== Data extracts ==

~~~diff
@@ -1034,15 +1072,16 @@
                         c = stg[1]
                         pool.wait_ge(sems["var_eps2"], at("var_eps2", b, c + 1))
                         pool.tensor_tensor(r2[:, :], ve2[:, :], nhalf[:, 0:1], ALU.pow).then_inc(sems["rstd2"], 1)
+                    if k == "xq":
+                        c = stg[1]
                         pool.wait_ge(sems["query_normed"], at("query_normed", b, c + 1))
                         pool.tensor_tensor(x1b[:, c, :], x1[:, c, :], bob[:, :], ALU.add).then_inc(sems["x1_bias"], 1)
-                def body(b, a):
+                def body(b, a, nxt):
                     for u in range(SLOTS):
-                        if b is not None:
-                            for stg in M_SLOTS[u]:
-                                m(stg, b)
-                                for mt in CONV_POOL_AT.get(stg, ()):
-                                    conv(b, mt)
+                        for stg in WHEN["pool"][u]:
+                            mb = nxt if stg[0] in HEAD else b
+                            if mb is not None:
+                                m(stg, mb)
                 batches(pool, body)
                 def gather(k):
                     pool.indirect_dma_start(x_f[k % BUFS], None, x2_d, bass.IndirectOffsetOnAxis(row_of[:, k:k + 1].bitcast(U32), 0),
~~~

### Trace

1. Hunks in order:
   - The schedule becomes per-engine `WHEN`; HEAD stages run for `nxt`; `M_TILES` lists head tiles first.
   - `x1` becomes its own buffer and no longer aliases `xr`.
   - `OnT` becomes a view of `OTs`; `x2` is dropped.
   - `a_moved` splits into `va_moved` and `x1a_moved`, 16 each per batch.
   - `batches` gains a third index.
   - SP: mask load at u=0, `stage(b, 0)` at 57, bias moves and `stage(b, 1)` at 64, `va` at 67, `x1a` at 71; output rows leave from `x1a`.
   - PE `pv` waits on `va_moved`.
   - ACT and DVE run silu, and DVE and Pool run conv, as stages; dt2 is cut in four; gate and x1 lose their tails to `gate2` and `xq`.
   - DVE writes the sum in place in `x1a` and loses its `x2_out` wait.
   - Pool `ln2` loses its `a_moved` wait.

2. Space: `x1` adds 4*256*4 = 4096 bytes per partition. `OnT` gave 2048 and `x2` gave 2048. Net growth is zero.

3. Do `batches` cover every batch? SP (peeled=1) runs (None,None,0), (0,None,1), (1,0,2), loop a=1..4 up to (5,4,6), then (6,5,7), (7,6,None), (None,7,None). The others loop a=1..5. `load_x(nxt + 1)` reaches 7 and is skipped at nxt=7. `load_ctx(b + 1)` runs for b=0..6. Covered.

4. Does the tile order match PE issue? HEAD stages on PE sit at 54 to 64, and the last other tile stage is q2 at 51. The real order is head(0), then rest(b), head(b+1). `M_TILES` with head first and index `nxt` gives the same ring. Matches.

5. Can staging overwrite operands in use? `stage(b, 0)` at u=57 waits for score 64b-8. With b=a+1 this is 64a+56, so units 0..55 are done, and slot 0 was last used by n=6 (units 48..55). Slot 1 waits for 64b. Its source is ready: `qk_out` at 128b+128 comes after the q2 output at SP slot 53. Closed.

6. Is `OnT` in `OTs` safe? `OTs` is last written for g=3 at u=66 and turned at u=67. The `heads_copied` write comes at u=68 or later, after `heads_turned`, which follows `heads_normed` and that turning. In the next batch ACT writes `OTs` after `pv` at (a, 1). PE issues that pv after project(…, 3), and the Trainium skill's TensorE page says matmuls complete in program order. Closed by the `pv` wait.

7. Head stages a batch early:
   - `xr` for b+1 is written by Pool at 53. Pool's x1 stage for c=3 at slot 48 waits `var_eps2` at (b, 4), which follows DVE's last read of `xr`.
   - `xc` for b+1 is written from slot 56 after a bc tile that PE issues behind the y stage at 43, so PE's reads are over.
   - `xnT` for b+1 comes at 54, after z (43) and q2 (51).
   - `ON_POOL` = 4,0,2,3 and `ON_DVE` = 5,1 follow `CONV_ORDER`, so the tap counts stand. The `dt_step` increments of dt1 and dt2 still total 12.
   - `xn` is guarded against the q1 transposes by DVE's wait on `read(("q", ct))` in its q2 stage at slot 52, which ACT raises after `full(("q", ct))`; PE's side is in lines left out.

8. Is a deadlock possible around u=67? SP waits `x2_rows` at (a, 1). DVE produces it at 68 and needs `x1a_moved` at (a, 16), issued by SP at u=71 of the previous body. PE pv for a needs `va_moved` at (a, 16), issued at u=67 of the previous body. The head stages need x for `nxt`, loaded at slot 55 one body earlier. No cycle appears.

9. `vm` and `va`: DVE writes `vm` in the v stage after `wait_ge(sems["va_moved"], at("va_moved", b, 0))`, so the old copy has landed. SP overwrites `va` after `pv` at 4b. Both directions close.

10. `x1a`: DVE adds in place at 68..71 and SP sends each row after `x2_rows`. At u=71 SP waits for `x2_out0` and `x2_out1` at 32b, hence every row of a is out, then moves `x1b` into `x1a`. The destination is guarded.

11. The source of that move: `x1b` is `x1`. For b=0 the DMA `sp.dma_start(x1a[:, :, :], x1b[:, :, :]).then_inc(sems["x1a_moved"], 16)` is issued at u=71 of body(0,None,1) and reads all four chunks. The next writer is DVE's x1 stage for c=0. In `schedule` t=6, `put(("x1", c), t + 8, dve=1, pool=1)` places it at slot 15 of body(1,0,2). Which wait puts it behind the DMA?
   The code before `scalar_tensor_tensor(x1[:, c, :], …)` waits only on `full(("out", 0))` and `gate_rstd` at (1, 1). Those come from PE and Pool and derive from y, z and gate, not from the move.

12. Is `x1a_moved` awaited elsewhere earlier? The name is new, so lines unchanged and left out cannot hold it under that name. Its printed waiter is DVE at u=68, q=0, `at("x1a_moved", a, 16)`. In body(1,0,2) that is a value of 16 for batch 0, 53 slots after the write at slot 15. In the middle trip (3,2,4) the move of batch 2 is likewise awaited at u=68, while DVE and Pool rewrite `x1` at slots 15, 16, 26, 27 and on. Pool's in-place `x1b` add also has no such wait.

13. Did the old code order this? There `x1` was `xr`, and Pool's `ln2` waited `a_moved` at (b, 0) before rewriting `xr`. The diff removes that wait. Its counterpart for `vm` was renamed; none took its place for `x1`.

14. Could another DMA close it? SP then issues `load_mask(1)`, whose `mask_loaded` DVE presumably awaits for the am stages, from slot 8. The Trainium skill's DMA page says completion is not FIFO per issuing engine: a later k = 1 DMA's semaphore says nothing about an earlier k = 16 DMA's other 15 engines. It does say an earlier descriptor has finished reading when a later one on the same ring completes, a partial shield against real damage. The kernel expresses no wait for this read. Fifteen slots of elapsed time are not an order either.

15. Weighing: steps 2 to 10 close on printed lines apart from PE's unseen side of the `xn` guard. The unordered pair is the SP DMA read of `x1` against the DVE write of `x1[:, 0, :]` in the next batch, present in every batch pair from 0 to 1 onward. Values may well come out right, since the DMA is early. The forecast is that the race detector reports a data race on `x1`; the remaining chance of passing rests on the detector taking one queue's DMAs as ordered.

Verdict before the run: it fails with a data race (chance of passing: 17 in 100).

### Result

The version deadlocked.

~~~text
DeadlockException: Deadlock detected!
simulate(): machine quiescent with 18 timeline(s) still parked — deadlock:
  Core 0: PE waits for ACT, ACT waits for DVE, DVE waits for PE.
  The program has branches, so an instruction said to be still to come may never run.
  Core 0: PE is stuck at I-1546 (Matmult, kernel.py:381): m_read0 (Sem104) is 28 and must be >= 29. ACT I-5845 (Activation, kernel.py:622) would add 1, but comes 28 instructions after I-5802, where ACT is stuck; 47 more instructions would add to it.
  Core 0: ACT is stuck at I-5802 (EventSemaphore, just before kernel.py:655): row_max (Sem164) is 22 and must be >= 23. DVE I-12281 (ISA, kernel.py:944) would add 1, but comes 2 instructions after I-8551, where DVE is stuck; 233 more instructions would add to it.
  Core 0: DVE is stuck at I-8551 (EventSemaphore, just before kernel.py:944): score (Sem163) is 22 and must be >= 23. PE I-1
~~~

== What is required ==
Quote the listing above, but only from the line that shows "- ACT and DVE" through the line that shows "growth is zero.".

== Written response ==
   - ACT and DVE run silu, and DVE and Pool run conv, as stages; dt2 is cut in four; gate and x1 lose their tails to `gate2` and `xq`.
   - DVE writes the sum in place in `x1a` and loses its `x2_out` wait.
   - Pool `ln2` loses its `a_moved` wait.

2. Space: `x1` adds 4*256*4 = 4096 bytes per partition. `OnT` gave 2048 and `x2` gave 2048. Net growth is zero.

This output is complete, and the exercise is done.